INSTRUCTIONS FOR THE TASK:
Only lines containing "steps" are wanted from the data below. Copy those lines.
───── PROVIDED MATERIAL ─────
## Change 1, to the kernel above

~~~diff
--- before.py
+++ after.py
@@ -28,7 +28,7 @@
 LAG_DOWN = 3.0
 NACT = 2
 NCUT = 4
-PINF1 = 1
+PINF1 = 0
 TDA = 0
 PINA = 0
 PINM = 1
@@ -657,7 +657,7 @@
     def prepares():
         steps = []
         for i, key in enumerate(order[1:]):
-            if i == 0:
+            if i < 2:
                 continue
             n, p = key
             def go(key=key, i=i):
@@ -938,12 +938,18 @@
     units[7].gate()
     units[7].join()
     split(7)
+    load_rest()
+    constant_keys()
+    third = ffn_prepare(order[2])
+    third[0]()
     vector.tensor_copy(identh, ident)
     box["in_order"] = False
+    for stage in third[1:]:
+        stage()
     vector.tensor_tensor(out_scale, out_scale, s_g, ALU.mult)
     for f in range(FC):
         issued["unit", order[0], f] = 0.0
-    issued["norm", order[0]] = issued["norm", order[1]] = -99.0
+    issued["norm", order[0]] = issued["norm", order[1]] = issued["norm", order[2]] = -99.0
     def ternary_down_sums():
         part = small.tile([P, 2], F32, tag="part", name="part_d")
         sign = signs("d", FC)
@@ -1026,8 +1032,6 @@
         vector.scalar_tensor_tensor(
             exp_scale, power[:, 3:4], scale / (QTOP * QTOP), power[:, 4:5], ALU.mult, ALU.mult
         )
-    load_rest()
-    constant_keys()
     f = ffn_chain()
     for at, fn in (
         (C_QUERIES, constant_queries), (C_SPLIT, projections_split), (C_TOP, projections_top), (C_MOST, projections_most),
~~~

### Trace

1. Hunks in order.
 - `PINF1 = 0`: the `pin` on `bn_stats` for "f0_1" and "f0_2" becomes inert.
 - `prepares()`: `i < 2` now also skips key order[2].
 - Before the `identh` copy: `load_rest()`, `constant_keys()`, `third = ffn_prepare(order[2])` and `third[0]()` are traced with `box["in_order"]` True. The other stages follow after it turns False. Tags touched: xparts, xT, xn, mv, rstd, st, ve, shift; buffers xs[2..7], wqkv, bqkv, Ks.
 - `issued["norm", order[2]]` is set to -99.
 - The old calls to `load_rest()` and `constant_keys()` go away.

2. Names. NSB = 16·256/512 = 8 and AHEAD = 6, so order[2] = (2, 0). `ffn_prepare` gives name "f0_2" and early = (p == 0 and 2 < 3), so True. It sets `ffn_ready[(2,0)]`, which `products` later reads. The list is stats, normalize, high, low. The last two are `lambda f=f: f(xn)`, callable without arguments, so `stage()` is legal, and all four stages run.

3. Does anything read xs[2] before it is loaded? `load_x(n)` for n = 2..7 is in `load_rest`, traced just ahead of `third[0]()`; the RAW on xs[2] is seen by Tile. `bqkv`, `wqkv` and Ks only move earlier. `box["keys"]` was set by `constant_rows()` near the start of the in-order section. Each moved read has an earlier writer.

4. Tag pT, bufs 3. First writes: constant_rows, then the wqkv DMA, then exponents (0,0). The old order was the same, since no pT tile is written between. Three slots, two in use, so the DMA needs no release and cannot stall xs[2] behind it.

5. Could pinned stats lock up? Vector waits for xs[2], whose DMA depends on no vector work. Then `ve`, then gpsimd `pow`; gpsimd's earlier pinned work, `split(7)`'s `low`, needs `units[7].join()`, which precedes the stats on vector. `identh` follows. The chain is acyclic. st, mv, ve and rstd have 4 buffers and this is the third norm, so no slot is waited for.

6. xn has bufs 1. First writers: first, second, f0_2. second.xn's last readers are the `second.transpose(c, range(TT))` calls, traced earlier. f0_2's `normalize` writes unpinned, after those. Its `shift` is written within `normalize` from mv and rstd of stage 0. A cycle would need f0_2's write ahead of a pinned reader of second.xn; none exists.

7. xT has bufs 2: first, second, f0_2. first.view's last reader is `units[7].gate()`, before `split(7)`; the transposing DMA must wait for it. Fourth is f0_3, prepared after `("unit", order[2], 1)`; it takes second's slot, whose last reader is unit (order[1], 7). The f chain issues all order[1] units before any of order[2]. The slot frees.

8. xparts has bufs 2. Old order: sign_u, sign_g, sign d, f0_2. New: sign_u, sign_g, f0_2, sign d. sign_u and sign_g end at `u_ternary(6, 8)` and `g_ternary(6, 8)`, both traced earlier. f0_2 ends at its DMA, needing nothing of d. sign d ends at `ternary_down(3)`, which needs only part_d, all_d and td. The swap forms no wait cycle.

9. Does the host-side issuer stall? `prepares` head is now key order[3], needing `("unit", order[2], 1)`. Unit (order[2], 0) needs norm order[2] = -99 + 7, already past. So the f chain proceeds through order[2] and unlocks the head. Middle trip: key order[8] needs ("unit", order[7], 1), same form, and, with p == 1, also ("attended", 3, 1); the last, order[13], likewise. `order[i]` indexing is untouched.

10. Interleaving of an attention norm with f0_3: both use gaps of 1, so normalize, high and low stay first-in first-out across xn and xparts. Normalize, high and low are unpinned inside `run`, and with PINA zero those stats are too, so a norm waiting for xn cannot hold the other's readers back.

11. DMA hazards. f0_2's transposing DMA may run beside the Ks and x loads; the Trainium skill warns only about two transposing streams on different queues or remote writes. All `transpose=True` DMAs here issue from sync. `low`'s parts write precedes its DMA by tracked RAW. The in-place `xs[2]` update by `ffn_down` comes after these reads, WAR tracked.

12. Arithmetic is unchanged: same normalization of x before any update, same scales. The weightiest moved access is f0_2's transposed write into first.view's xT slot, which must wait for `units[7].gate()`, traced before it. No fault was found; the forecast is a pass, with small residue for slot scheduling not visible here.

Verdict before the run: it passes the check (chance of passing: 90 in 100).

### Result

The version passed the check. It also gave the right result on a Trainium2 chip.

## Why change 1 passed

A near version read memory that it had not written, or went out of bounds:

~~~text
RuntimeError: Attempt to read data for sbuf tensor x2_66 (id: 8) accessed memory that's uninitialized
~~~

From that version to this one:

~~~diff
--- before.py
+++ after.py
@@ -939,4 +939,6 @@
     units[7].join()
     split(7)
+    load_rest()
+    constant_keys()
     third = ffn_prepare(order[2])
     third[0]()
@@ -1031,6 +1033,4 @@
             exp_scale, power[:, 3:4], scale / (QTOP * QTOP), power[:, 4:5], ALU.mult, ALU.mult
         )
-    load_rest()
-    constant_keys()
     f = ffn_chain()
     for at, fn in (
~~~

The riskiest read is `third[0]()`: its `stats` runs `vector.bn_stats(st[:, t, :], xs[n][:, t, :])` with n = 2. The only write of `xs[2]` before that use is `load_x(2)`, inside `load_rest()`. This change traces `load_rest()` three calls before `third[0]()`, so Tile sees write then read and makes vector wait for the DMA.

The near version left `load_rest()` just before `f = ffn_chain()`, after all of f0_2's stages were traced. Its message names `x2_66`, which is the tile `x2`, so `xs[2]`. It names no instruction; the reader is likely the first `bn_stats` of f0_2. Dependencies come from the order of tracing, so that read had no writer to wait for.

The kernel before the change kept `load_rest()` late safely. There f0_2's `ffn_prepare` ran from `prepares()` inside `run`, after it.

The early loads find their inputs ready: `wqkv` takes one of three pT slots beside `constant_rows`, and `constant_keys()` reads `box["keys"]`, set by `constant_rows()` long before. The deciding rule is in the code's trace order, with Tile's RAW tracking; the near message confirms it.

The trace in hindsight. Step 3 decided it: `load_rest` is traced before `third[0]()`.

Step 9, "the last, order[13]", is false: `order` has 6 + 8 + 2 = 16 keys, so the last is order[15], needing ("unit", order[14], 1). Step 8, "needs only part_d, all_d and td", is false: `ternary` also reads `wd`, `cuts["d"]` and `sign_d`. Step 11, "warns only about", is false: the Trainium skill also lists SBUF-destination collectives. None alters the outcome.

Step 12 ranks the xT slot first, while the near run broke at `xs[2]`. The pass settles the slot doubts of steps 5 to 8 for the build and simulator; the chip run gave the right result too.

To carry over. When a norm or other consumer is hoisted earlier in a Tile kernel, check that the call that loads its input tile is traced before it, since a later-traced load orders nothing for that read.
─────
SOLUTION TO THIS EXERCISE:
         steps = []
Step 12 ranks the xT slot first, while the near run broke at `xs[2]`. The pass settles the slot doubts of steps 5 to 8 for the build and simulator; the chip run gave the right result too.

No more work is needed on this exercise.